Stored items:
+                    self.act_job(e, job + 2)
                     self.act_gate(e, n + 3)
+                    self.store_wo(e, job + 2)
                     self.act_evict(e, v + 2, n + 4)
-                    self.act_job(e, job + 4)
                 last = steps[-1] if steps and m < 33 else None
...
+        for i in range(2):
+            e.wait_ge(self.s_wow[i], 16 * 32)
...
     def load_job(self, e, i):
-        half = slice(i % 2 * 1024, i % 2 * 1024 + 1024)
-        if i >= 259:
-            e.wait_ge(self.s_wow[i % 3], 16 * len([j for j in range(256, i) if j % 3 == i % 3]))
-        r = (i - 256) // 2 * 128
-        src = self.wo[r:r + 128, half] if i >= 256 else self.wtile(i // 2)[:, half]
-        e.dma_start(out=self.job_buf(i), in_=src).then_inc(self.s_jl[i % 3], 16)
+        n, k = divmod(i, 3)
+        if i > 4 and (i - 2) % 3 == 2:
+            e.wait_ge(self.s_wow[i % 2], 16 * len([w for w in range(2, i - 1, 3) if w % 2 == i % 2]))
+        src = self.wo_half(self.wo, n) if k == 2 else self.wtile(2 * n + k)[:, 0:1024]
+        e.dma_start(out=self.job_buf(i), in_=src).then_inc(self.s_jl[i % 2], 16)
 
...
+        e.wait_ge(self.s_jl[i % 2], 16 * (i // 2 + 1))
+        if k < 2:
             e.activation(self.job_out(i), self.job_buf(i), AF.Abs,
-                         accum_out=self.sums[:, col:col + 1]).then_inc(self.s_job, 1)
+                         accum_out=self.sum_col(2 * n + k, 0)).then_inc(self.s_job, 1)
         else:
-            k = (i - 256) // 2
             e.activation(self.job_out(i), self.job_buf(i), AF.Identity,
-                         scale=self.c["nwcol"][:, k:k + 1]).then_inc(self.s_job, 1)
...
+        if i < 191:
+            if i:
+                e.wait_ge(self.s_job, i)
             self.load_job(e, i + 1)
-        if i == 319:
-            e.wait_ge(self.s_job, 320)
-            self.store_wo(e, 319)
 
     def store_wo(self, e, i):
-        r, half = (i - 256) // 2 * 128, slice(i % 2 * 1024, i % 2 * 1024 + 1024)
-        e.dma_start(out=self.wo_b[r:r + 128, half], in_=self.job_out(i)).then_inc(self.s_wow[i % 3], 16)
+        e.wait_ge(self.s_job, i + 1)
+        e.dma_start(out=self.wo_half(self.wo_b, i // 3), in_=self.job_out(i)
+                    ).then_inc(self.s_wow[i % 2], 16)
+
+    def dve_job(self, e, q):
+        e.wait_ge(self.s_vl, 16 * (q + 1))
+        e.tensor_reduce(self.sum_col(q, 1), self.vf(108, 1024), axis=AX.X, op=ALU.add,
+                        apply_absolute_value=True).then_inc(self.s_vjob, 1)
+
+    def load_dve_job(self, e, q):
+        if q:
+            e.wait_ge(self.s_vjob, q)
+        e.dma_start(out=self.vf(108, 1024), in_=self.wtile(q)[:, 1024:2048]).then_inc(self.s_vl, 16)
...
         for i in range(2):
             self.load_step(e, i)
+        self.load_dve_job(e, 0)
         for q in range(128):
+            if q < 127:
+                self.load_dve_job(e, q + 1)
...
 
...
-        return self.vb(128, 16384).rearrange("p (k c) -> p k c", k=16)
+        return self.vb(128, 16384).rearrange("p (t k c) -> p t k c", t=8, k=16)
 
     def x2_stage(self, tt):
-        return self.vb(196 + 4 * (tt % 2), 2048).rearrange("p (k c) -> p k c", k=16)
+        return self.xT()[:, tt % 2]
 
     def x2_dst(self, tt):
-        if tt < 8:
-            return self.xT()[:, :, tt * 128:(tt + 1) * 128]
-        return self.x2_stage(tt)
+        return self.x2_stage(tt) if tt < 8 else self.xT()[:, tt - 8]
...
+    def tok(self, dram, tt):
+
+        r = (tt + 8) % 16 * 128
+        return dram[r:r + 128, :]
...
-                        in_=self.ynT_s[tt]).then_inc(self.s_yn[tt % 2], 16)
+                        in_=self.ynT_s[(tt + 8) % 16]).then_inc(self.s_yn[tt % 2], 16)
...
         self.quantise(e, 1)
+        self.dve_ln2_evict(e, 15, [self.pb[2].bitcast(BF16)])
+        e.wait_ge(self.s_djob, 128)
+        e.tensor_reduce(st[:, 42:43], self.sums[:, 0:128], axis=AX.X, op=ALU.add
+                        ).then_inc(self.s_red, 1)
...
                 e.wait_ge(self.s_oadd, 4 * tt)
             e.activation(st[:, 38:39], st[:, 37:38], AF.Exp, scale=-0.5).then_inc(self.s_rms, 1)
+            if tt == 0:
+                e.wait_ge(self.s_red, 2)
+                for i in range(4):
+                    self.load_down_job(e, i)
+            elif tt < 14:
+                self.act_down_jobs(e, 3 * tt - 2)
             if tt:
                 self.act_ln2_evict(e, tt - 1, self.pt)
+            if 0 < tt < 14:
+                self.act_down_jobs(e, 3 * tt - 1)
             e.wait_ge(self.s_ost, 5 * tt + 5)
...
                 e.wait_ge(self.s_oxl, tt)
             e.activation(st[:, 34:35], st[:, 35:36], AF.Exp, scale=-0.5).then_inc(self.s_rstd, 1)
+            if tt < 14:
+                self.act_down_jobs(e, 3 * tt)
==
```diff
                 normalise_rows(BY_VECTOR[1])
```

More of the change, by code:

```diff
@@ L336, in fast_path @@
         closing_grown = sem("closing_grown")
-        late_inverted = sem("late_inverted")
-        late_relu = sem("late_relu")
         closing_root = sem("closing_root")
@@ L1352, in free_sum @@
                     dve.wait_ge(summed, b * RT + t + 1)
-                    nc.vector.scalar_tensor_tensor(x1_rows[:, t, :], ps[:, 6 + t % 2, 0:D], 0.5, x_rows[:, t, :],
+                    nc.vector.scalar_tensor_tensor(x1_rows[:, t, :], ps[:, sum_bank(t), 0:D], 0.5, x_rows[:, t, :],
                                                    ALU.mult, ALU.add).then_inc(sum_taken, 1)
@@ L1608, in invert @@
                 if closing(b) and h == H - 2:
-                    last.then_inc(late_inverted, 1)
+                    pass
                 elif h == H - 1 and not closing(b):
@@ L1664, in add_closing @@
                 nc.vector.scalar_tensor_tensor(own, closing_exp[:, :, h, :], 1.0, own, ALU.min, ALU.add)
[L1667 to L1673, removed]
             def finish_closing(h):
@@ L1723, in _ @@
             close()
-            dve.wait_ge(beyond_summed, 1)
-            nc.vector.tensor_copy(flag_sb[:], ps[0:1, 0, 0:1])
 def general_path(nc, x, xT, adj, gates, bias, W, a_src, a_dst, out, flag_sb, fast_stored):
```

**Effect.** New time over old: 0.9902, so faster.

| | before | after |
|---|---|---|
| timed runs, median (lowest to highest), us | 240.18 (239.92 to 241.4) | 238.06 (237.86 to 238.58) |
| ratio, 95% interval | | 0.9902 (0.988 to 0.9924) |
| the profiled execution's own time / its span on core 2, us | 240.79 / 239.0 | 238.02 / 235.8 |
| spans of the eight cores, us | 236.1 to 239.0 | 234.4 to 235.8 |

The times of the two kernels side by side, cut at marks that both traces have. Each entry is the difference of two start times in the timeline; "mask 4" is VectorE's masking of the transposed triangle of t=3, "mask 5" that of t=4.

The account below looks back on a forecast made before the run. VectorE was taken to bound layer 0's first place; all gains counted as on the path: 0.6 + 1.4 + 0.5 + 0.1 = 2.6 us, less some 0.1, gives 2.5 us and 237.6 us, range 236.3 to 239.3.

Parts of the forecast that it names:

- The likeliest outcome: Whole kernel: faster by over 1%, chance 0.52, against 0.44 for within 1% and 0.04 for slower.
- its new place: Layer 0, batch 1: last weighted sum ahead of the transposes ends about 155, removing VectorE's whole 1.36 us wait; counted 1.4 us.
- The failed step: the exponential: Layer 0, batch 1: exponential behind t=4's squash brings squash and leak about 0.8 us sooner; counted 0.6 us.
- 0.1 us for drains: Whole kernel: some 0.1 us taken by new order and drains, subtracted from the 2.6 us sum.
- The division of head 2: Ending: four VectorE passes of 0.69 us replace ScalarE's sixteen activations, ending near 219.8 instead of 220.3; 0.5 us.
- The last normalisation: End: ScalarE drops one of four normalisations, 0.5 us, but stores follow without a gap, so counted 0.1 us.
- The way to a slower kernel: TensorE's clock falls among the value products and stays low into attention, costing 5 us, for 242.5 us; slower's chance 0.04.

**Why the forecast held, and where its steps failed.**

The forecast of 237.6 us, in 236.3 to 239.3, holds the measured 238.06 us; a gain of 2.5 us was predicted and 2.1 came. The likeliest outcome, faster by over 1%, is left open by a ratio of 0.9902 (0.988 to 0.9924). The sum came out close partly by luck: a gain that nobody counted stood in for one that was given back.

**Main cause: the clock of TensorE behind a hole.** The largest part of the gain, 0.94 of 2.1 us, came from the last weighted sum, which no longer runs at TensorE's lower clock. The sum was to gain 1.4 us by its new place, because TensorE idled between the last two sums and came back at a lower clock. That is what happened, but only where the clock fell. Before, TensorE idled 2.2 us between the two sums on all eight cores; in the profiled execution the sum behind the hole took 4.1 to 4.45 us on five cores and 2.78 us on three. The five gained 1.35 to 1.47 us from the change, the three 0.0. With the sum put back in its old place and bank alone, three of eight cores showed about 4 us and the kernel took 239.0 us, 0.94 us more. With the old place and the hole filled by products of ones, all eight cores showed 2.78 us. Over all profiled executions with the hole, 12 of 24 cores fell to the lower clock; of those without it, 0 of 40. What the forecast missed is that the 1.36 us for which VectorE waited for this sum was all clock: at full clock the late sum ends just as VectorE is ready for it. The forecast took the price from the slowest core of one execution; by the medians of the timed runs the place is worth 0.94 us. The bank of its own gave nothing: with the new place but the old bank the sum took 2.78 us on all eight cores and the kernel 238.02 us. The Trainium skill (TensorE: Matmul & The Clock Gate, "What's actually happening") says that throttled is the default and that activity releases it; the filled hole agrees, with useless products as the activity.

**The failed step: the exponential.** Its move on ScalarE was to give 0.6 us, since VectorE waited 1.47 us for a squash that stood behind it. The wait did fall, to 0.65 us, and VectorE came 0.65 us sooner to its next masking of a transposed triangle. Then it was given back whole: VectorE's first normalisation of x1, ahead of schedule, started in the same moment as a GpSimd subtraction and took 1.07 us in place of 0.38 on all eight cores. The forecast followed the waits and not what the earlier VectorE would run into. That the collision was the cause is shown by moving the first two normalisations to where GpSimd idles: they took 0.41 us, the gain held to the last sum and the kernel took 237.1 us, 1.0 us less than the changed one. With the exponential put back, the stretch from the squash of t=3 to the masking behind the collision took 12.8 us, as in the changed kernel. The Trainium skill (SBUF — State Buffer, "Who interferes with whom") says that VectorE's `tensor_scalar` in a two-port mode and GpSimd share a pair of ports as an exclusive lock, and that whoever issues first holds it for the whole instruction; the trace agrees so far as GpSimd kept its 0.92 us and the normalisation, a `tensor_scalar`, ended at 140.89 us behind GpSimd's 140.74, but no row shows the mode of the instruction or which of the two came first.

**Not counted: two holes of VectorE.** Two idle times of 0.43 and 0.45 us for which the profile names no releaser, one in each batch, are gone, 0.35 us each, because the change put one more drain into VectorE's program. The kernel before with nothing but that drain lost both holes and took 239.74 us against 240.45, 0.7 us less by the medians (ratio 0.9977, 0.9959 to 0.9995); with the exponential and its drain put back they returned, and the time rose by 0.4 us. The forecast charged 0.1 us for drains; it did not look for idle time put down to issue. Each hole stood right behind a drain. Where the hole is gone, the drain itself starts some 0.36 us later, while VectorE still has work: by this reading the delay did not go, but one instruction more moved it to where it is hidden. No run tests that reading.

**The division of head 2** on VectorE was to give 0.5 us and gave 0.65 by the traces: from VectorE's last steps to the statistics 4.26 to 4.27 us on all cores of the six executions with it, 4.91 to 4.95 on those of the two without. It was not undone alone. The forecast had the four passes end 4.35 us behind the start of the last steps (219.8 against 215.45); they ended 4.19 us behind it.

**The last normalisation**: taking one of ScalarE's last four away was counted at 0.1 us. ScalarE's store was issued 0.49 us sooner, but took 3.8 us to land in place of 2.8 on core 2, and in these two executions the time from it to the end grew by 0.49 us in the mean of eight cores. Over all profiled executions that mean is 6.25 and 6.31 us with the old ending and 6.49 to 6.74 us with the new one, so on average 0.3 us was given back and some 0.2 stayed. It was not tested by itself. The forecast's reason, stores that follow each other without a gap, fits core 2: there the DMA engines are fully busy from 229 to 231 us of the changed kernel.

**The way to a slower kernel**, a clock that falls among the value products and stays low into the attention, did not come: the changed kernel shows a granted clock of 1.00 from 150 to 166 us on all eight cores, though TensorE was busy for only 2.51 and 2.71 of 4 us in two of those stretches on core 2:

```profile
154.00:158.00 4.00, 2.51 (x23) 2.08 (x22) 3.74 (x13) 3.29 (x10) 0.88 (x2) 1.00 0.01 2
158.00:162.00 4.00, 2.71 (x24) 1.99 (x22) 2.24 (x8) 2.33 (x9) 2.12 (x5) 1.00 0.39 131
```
==
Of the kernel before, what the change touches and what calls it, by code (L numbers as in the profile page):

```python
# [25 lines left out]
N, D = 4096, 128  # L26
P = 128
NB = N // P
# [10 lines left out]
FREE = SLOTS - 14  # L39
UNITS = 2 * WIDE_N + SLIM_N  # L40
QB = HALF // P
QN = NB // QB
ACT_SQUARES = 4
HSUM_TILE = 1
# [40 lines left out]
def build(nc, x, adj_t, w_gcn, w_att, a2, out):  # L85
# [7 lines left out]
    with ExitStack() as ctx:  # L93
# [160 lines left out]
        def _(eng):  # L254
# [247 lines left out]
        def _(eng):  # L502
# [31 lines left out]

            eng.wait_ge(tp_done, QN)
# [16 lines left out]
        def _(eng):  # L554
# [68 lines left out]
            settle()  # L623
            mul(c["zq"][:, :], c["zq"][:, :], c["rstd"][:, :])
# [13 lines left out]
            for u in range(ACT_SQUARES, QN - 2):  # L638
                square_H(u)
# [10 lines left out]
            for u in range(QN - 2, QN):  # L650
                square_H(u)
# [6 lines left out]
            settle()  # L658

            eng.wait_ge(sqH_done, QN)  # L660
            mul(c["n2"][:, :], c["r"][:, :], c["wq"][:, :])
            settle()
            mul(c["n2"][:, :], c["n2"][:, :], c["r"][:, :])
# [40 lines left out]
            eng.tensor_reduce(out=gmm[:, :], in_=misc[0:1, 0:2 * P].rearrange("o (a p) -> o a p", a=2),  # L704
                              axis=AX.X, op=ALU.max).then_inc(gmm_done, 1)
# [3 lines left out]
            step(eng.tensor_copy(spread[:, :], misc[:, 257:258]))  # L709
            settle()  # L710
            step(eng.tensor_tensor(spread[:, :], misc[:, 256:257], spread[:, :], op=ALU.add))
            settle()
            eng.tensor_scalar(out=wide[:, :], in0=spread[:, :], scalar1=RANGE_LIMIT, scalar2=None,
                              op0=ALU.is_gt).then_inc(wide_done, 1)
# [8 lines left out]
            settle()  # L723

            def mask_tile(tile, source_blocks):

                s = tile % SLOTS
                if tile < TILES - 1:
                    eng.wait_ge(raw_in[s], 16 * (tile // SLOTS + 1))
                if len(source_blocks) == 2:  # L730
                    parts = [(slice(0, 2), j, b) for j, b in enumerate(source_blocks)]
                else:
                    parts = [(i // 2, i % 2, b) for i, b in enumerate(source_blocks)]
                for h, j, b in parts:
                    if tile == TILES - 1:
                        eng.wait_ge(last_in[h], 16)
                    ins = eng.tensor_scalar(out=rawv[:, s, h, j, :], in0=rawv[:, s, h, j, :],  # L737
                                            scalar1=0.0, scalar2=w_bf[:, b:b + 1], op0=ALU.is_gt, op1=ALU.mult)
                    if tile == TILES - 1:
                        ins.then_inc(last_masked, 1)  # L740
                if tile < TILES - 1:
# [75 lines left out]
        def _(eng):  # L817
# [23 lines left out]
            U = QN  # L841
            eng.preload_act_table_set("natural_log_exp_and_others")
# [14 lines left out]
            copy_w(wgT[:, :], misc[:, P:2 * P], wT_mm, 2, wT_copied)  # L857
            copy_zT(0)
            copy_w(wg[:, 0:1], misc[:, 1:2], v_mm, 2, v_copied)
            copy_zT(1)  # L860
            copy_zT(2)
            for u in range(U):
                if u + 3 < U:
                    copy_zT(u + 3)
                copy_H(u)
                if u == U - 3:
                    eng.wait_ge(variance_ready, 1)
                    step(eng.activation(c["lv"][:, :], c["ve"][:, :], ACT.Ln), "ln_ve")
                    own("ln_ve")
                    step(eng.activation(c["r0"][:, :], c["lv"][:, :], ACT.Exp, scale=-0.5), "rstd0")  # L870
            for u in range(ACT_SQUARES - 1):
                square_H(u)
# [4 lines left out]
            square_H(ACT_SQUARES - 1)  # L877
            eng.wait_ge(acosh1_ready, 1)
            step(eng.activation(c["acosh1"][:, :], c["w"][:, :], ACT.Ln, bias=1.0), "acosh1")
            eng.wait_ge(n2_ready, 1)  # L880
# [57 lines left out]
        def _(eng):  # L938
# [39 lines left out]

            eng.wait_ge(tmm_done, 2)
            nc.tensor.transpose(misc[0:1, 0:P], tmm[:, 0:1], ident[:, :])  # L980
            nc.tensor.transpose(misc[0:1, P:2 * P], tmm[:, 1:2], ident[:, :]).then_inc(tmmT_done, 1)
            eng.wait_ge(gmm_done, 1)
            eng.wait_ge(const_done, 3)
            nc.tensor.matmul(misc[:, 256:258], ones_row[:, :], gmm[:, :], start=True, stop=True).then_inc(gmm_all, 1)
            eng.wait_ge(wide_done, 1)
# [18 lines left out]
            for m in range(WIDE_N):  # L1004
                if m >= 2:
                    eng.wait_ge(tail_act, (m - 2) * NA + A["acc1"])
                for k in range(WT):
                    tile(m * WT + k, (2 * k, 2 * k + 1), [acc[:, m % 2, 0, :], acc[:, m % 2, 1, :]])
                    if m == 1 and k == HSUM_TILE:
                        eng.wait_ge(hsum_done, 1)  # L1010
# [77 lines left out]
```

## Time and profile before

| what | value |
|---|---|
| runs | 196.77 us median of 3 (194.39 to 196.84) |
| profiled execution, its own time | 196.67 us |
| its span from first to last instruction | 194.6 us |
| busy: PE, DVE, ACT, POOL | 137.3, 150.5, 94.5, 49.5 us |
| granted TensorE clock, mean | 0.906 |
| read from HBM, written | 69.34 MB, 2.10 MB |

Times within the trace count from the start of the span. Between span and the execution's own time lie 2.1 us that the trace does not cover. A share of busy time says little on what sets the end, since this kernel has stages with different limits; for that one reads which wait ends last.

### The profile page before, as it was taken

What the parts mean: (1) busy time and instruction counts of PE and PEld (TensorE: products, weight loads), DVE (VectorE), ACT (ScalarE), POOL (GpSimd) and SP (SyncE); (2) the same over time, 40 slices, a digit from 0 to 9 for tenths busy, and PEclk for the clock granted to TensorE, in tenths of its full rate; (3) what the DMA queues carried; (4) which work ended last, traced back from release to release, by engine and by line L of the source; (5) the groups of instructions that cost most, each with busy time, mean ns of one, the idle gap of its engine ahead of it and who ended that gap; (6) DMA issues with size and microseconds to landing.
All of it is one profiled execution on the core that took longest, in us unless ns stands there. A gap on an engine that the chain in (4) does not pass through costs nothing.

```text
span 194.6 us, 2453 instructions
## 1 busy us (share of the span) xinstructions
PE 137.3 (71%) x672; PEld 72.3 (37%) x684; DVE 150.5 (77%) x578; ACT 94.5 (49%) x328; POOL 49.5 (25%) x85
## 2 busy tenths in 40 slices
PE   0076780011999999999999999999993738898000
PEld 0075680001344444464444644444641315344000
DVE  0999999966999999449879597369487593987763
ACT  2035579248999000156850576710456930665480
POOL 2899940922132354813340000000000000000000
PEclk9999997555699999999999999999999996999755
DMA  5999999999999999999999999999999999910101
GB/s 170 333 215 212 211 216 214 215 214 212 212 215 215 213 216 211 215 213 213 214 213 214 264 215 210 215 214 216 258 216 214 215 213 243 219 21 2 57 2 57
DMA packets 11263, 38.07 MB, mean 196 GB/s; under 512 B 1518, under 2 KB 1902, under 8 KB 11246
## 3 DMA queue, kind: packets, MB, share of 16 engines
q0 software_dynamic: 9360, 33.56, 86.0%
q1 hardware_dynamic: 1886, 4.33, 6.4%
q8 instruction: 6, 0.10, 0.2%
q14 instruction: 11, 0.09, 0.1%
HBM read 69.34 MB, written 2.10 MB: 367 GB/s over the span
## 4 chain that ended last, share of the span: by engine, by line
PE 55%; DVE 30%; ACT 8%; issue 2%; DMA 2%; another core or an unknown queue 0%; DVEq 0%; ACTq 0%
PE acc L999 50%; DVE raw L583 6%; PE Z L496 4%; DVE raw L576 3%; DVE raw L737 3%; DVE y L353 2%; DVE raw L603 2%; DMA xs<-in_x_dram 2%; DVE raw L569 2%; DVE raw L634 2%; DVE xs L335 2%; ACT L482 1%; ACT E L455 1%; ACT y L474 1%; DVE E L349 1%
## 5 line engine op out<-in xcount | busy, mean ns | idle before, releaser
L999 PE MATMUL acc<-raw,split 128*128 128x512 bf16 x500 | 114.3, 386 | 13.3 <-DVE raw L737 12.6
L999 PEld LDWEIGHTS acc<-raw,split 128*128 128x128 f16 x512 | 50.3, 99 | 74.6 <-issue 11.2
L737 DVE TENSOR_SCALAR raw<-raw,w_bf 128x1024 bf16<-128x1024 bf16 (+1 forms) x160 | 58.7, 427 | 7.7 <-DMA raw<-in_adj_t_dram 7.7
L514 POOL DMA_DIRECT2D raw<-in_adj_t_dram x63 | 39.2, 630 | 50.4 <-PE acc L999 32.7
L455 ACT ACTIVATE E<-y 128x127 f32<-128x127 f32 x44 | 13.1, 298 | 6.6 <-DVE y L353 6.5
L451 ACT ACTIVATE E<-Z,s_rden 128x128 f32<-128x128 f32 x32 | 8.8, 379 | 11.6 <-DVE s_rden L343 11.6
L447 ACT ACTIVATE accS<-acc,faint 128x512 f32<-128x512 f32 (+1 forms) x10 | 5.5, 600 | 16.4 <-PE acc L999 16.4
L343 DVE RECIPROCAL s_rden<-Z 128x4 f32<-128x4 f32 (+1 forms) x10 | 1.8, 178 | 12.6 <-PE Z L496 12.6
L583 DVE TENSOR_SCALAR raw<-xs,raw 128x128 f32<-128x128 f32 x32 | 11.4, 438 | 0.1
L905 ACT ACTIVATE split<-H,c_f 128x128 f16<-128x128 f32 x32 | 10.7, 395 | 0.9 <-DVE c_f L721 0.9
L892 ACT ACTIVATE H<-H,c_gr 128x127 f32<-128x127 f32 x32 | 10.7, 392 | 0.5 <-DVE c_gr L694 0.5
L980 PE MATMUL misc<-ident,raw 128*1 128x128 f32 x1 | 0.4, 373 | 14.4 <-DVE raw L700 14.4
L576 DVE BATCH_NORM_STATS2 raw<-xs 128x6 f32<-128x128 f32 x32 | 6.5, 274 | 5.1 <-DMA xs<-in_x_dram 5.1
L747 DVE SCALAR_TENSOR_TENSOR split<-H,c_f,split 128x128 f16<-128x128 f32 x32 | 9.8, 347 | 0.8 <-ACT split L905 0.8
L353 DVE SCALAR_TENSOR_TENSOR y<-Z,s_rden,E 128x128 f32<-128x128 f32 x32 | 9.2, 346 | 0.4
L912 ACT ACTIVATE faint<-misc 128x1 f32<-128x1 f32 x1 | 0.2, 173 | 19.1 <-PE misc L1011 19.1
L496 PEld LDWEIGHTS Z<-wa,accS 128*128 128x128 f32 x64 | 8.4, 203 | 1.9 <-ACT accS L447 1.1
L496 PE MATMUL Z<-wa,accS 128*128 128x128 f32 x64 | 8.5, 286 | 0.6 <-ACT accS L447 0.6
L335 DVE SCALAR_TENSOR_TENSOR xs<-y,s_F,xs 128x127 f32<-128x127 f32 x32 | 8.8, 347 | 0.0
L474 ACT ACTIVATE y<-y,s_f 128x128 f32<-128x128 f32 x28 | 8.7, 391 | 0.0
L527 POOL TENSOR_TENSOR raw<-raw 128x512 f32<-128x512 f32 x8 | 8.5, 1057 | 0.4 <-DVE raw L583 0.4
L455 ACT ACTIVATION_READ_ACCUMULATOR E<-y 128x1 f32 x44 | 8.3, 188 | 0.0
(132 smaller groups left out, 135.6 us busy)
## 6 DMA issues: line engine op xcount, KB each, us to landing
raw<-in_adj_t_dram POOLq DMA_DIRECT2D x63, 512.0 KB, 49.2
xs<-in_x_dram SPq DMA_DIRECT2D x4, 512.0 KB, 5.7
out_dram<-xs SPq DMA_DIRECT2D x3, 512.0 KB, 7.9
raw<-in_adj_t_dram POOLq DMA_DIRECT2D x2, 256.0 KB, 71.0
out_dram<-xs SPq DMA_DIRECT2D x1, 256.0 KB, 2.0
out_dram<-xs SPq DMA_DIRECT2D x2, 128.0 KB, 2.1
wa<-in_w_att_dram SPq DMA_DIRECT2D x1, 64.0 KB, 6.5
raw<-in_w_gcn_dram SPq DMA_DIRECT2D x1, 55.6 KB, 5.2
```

Task to carry out | Your task is to restate, word for word, only those lines above that fall between the line holding "More of the" and the line holding "Parts of the", inclusive.

Exercise answer |
More of the change, by code:

```diff
@@ L336, in fast_path @@
         closing_grown = sem("closing_grown")
-        late_inverted = sem("late_inverted")
-        late_relu = sem("late_relu")
         closing_root = sem("closing_root")
@@ L1352, in free_sum @@
                     dve.wait_ge(summed, b * RT + t + 1)
-                    nc.vector.scalar_tensor_tensor(x1_rows[:, t, :], ps[:, 6 + t % 2, 0:D], 0.5, x_rows[:, t, :],
+                    nc.vector.scalar_tensor_tensor(x1_rows[:, t, :], ps[:, sum_bank(t), 0:D], 0.5, x_rows[:, t, :],
                                                    ALU.mult, ALU.add).then_inc(sum_taken, 1)
@@ L1608, in invert @@
                 if closing(b) and h == H - 2:
-                    last.then_inc(late_inverted, 1)
+                    pass
                 elif h == H - 1 and not closing(b):
@@ L1664, in add_closing @@
                 nc.vector.scalar_tensor_tensor(own, closing_exp[:, :, h, :], 1.0, own, ALU.min, ALU.add)
[L1667 to L1673, removed]
             def finish_closing(h):
@@ L1723, in _ @@
             close()
-            dve.wait_ge(beyond_summed, 1)
-            nc.vector.tensor_copy(flag_sb[:], ps[0:1, 0, 0:1])
 def general_path(nc, x, xT, adj, gates, bias, W, a_src, a_dst, out, flag_sb, fast_stored):
```

**Effect.** New time over old: 0.9902, so faster.

| | before | after |
|---|---|---|
| timed runs, median (lowest to highest), us | 240.18 (239.92 to 241.4) | 238.06 (237.86 to 238.58) |
| ratio, 95% interval | | 0.9902 (0.988 to 0.9924) |
| the profiled execution's own time / its span on core 2, us | 240.79 / 239.0 | 238.02 / 235.8 |
| spans of the eight cores, us | 236.1 to 239.0 | 234.4 to 235.8 |

The times of the two kernels side by side, cut at marks that both traces have. Each entry is the difference of two start times in the timeline; "mask 4" is VectorE's masking of the transposed triangle of t=3, "mask 5" that of t=4.

The account below looks back on a forecast made before the run. VectorE was taken to bound layer 0's first place; all gains counted as on the path: 0.6 + 1.4 + 0.5 + 0.1 = 2.6 us, less some 0.1, gives 2.5 us and 237.6 us, range 236.3 to 239.3.

Parts of the forecast that it names:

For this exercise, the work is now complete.